Thanks, Adam. I appreciate the additional data. I note in the study on women objectifying other women that the researchers found that the incidence of woman to woman objectification was less than men to women objectification. I also note, they say self-objectification happens less than woman to woman objectification. Which is quite interesting.
All the research I’ve seen though, including the articles you include, say objectification has negative outcomes, EXCEPT, as the one study I mention in the article points out, in trusting relationships. So, your point that it’s really about the who and when is well-taken.

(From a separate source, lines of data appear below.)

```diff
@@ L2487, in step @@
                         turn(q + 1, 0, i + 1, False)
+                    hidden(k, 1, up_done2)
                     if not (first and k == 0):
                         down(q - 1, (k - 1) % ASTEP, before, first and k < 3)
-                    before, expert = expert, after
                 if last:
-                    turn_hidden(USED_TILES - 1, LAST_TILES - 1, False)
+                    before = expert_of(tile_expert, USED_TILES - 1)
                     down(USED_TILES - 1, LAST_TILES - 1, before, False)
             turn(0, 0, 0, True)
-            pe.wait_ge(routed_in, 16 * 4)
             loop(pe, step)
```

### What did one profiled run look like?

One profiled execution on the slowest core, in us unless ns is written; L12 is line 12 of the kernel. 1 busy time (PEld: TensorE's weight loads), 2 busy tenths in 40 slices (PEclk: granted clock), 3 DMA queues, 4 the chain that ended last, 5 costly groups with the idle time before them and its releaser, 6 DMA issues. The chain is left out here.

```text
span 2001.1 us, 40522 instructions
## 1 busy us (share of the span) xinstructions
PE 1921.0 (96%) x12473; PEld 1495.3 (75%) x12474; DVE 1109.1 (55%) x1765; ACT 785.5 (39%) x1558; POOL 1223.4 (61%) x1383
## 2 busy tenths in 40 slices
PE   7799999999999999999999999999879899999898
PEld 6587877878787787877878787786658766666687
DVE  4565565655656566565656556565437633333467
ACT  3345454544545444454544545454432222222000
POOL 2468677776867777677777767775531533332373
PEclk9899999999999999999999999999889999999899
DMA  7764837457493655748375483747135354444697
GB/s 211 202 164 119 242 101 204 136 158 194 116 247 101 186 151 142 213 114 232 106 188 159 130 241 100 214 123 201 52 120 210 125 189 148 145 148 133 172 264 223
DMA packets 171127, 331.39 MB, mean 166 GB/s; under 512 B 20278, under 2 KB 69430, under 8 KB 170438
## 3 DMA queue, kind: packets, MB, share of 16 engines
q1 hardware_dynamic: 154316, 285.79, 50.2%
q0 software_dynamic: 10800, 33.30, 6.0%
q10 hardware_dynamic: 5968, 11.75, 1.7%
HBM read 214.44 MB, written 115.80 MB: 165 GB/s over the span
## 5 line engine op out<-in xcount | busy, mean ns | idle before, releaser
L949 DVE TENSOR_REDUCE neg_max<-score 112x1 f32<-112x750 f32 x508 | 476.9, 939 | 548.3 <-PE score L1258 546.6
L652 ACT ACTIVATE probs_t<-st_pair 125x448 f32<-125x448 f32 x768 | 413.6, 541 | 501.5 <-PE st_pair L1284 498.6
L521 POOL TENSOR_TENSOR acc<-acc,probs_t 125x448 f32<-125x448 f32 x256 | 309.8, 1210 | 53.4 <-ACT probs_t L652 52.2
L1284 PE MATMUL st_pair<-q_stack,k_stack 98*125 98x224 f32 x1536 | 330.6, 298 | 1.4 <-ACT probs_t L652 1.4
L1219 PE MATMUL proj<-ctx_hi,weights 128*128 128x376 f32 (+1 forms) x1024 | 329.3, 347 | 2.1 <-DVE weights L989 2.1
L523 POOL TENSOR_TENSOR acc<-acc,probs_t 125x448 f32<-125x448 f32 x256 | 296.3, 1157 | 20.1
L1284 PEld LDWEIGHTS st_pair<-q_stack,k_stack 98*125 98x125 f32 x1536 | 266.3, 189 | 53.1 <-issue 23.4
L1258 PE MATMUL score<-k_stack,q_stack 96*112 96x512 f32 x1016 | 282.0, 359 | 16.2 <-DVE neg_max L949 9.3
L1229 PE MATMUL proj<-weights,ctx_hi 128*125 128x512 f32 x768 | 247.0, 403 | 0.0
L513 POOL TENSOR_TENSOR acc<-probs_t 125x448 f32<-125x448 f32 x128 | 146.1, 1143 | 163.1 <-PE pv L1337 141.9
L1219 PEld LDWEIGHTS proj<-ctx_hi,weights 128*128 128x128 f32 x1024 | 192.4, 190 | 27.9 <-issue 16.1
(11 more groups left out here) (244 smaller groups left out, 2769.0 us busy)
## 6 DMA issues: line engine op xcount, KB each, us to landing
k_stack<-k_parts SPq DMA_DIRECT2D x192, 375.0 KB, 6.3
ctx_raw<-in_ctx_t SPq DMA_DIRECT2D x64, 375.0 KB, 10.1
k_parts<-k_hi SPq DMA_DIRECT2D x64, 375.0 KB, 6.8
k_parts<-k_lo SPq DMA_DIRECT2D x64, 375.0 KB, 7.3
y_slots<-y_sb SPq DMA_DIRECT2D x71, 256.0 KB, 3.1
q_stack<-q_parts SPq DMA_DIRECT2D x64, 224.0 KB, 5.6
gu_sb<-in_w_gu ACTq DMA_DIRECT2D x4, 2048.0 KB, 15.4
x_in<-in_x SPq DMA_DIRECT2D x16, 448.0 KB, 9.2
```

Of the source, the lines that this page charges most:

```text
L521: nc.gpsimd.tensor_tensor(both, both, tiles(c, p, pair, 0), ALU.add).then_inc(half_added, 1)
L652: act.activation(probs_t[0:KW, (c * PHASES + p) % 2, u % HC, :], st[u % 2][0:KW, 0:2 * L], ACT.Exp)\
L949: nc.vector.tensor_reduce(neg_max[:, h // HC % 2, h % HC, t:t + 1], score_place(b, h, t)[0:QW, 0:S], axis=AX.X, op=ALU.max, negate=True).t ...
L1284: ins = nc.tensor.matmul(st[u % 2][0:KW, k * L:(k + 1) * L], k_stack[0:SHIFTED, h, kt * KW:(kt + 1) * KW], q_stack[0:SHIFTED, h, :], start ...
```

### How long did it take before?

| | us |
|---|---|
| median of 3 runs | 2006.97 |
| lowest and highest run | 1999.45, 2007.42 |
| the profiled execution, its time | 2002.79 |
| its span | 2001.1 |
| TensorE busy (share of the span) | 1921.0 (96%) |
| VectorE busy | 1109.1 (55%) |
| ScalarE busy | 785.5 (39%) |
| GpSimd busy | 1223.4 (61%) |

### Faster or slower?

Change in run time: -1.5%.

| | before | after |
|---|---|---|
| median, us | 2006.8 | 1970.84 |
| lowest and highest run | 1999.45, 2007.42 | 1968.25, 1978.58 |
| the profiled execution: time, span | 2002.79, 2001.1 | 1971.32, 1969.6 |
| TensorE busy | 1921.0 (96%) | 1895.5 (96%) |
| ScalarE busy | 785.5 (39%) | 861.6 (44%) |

I find it difficult to say people ‘want’ to be objectified in general though, or that the problem isn’t objectification. I think people want to be admired and respected. But admiring someone for how they look is very different from objectifying him or her. Objectifying reducing a person to a part. Admiring someone’s body part isn’t the same as objectifying him or her. I don’t think objectification in all situations is always bad. But, I think we should be very very thoughtful of when it’s appropriate and when it’s just dehumanizing.
Certainly, objectification isn’t the ONLY problem with negative body issues or sex-related violence, or an appearance-obsessed world, but it seems clear based on the overwhelming evidence that it’s a piece of the puzzle.
I think saying in general we all ‘want’ to be objectified is like saying we all ‘want’ to eat junk food all the time. Sure, there are those that do. But, one can’t live on that kind of stuff and expect it to lead to health and happiness.
I sincerely appreciate the opportunity to exchange ideas with you. Thank you for taking the time. We might not agree — but I value the conversation.